● **Problem to solve**:
For each line of the data below that includes the string "check", count one, and answer with the sum only.

(Data extracted from a collection)
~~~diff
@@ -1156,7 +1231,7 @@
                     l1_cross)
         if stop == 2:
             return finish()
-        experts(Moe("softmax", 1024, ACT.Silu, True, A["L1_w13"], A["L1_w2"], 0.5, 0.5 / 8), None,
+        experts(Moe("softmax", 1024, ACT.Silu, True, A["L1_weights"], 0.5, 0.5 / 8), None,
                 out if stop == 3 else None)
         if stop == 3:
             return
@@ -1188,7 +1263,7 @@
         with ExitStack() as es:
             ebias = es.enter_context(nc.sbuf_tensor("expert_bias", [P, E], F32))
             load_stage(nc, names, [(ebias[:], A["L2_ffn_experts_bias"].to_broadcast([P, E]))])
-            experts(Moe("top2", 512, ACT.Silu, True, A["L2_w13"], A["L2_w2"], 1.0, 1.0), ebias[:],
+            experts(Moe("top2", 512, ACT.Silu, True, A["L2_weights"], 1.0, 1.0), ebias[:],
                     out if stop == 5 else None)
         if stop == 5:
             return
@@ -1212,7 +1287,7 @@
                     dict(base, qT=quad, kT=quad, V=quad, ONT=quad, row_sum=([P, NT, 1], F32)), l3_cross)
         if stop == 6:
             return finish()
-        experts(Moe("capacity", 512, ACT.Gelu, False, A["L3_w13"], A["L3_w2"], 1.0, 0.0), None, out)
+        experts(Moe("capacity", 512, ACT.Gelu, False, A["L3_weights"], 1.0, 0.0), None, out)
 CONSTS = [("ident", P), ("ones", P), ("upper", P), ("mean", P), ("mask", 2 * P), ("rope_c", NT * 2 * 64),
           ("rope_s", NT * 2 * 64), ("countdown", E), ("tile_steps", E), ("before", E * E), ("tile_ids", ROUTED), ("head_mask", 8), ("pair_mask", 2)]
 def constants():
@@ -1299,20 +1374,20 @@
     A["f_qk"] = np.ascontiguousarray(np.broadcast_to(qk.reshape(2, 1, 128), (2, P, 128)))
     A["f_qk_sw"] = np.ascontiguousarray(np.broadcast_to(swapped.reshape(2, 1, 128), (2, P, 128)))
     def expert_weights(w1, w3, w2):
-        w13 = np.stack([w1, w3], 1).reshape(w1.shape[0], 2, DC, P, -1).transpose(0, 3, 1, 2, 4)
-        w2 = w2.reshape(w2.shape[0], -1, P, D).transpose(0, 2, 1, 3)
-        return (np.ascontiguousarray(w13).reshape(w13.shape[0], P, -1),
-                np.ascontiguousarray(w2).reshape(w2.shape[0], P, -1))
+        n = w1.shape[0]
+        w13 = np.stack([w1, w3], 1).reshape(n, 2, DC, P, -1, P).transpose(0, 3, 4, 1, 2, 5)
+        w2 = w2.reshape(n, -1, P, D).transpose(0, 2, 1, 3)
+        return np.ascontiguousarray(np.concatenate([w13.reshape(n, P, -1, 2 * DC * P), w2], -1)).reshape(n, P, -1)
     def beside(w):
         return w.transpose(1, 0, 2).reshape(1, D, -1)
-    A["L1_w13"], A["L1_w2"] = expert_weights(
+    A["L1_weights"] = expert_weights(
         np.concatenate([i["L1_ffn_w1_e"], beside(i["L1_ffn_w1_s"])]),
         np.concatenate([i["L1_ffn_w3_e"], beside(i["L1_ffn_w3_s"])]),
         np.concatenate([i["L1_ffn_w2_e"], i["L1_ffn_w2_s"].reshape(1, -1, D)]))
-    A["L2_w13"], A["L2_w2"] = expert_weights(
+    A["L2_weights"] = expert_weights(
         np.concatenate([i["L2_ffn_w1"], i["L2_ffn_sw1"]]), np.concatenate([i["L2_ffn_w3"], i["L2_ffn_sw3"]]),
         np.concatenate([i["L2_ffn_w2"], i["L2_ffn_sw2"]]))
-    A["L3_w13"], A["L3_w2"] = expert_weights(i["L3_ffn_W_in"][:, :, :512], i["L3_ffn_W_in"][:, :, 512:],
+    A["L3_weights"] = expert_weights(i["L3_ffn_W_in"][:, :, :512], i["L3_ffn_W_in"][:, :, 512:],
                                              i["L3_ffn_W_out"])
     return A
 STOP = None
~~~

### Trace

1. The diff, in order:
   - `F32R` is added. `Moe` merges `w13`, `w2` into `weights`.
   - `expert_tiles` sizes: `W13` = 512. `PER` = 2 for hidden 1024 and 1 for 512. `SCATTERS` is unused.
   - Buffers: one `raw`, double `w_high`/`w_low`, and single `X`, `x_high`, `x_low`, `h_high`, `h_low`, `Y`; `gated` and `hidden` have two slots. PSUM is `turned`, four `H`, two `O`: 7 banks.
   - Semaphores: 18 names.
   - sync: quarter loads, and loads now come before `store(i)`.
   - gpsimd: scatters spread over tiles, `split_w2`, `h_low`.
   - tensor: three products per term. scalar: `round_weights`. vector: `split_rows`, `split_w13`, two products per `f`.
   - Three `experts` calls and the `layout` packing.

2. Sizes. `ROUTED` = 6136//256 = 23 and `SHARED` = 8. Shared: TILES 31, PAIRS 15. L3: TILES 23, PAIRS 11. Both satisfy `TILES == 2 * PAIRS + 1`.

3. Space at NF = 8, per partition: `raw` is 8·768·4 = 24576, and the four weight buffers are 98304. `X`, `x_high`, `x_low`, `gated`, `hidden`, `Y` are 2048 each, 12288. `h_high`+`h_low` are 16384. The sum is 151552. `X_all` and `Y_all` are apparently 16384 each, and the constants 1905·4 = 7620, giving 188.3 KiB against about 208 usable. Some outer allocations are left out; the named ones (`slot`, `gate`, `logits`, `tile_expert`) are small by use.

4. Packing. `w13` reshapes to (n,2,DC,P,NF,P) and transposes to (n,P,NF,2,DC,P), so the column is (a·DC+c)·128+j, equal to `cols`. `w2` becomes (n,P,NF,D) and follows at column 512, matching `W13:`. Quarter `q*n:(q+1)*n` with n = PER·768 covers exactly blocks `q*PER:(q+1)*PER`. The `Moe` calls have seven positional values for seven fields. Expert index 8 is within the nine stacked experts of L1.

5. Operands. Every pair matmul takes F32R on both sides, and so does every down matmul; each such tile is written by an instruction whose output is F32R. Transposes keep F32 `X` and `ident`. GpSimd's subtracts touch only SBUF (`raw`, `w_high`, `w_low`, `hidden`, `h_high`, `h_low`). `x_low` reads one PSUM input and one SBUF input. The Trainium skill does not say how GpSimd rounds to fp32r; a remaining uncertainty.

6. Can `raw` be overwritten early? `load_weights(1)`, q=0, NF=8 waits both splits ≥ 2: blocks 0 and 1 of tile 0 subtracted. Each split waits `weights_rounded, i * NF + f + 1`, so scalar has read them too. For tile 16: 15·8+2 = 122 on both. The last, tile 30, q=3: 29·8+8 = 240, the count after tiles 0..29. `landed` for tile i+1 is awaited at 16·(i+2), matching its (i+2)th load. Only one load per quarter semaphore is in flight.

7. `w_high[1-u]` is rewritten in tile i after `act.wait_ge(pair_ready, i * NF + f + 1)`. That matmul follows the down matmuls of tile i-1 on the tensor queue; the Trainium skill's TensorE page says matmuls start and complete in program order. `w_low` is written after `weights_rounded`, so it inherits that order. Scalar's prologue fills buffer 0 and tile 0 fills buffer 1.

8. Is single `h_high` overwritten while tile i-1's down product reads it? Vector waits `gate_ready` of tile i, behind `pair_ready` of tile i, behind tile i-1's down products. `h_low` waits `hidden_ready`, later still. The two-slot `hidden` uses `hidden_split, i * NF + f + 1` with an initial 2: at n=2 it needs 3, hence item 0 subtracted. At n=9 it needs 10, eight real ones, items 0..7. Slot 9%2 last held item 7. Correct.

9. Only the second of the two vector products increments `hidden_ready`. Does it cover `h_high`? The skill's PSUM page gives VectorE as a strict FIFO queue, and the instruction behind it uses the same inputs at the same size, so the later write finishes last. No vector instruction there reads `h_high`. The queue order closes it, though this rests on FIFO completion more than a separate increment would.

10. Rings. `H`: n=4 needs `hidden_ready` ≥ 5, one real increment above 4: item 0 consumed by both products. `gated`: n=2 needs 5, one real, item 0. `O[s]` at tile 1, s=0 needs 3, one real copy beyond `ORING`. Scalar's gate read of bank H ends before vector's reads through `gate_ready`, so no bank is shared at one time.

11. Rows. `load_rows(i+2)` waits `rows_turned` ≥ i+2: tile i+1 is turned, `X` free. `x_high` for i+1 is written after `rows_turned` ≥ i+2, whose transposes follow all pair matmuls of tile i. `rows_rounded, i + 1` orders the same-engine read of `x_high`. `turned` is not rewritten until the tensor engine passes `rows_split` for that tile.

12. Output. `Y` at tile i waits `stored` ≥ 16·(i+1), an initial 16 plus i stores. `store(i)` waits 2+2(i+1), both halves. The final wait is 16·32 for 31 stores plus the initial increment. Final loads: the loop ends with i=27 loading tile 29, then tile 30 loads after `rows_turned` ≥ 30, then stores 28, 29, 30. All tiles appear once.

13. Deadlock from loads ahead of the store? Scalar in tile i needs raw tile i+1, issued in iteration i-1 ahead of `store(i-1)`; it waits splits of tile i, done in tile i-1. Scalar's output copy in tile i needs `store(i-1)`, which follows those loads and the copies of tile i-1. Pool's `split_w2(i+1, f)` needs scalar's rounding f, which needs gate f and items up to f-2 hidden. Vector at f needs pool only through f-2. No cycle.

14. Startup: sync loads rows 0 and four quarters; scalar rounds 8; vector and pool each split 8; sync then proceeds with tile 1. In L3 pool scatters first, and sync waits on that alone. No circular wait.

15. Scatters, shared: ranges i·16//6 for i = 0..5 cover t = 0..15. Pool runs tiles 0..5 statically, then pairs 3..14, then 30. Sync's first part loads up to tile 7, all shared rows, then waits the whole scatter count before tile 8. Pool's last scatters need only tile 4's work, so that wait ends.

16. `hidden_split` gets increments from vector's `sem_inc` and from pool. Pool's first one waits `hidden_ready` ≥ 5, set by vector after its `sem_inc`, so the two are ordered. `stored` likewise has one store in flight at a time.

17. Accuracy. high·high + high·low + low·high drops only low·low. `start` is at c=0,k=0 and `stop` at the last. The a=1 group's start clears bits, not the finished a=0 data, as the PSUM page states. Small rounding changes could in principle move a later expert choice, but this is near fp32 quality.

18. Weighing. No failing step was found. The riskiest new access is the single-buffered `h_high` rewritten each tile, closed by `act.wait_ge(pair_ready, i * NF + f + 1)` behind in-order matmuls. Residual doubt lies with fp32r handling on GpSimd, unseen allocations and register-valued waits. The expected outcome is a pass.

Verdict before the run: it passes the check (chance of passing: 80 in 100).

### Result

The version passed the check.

● **Result of the exercise**:
2